Finnis’s defense of this premise proceeds by uncovering what he takes to be a false assumption of Nozick’s defense of unlimited acquisition. Nozick thinks that coercive redistribution is contrary to justice because it violates claims that people have on these resources. “On what is this principle based? Well, in a nicely ironical passage of Anarchy, State, and Utopia, Nozick remarks: ‘Things come into the world already attached to people having entitlements over them. . . .’” But, Finnis says, Nozick is wrong. “The decisive fact is that in our own world the natural resources from which all ‘things’ or ‘objects’ are made did appear ‘out of nothing’ and did not come into the world already attached to people having entitlements over them. This basic fact conditions all the entitlements subsequently derived from labour contribution, purchase, or other just sources of private title” (emphasis in original).
Finnis has started from a fact that supporters of Lockean theories of property acquisition do not deny, but instead incorporate as part of their own position. Land and other natural resources start out unowned: it is precisely this fact that enables acts of acquisition to proceed. The passage by Nozick that Finnis quotes is intended only to apply to items that have already been justly acquired. It is these that come into the world already attached.

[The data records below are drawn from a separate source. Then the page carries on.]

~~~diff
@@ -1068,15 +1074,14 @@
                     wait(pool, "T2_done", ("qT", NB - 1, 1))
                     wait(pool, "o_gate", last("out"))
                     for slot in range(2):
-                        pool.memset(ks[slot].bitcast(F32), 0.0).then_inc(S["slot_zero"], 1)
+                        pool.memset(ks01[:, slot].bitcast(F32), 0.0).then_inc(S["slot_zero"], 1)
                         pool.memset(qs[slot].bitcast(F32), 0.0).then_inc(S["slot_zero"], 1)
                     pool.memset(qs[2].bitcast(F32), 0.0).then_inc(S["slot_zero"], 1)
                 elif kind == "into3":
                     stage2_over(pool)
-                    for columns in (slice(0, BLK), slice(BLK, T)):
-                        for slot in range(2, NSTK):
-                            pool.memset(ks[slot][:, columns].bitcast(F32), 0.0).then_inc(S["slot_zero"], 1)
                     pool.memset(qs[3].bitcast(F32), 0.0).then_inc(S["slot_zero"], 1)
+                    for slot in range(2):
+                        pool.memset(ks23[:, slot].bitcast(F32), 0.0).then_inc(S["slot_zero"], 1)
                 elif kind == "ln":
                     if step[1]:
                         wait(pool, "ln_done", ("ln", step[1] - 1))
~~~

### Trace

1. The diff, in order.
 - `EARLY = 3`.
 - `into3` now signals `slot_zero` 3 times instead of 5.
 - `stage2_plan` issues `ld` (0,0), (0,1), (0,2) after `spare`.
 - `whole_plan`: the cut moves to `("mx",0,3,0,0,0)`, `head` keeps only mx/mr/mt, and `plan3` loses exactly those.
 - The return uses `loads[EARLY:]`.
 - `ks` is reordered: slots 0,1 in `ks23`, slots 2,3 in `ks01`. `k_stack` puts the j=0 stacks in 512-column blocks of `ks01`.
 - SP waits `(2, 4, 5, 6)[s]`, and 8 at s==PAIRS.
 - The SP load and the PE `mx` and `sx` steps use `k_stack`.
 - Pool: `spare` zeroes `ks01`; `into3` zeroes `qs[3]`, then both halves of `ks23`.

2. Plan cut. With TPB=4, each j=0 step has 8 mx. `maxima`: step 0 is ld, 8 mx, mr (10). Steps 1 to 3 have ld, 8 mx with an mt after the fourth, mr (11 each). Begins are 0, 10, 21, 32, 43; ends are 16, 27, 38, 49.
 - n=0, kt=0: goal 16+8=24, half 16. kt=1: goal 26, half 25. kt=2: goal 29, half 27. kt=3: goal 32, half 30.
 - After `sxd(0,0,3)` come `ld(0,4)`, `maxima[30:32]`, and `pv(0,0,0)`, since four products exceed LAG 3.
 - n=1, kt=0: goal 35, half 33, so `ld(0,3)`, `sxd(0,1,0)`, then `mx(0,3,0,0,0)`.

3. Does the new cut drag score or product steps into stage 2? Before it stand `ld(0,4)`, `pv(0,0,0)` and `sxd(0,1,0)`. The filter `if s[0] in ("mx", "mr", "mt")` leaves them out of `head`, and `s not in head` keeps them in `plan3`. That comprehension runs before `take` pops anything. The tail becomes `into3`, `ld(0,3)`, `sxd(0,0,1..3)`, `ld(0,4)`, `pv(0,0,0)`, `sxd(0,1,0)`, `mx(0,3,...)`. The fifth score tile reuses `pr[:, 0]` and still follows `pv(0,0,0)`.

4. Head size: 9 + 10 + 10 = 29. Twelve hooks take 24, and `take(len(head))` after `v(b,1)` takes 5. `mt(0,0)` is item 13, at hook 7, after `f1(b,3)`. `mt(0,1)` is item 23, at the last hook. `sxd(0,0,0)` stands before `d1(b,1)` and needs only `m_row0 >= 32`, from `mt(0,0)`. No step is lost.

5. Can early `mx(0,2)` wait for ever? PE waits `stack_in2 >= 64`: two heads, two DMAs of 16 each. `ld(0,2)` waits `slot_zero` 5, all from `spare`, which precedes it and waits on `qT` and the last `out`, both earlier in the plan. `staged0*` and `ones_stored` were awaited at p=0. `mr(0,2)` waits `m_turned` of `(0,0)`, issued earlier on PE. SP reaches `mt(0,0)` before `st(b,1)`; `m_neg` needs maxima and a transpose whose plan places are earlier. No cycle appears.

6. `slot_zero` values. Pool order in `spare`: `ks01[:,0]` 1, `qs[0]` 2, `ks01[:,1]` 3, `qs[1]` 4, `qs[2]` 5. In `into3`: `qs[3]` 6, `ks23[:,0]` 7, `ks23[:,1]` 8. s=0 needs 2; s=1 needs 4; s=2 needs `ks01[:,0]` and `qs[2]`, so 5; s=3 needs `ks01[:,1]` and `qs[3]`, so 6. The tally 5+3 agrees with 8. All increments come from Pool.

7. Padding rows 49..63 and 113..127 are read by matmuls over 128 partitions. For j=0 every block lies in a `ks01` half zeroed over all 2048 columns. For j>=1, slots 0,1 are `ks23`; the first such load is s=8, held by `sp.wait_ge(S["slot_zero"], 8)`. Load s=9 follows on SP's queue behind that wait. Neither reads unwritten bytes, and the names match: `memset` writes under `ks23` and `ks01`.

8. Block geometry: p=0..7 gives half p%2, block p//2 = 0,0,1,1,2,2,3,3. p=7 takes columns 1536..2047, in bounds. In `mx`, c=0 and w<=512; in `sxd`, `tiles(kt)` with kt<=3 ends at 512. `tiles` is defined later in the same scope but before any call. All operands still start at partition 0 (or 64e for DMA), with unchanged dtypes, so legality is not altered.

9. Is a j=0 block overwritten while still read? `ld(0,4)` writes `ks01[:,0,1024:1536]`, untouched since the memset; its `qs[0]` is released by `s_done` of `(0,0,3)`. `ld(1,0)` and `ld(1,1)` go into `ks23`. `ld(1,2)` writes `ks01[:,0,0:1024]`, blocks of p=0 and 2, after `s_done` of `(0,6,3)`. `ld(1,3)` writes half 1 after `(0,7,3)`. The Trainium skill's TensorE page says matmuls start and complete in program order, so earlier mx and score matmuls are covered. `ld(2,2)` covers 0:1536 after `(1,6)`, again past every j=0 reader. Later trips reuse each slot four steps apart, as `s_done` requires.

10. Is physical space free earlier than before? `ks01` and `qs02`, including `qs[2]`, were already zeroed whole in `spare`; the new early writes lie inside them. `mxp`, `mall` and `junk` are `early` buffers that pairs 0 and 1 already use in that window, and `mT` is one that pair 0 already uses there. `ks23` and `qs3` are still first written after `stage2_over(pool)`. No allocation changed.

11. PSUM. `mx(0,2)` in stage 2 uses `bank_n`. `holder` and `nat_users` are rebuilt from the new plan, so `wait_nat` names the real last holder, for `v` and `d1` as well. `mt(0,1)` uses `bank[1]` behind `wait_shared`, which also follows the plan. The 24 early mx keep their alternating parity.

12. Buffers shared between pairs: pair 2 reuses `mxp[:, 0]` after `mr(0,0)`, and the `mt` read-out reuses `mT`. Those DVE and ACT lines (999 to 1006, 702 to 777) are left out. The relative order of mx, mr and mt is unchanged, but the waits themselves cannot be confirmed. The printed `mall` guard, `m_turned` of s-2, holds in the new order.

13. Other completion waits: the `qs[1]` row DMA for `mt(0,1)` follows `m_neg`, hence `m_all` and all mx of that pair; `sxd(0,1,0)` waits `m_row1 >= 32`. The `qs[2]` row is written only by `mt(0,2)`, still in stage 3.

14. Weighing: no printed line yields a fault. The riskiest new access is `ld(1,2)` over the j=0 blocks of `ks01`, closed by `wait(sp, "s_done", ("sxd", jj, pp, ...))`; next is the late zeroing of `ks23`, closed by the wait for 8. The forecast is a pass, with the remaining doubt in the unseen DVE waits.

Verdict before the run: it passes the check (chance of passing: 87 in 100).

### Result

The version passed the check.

From the premise that resources come into existence unowned, Finnis’s contention that individuals have duties of distributive justice does not follow. It amounts simply to a rejection of the view held by Nozick and Rothbard, rather than an argument for it. “Resources start off unowned. Therefore people who own property have individual duties of distributive justice.” I wish Finnis had supplied the missing premises in this argument.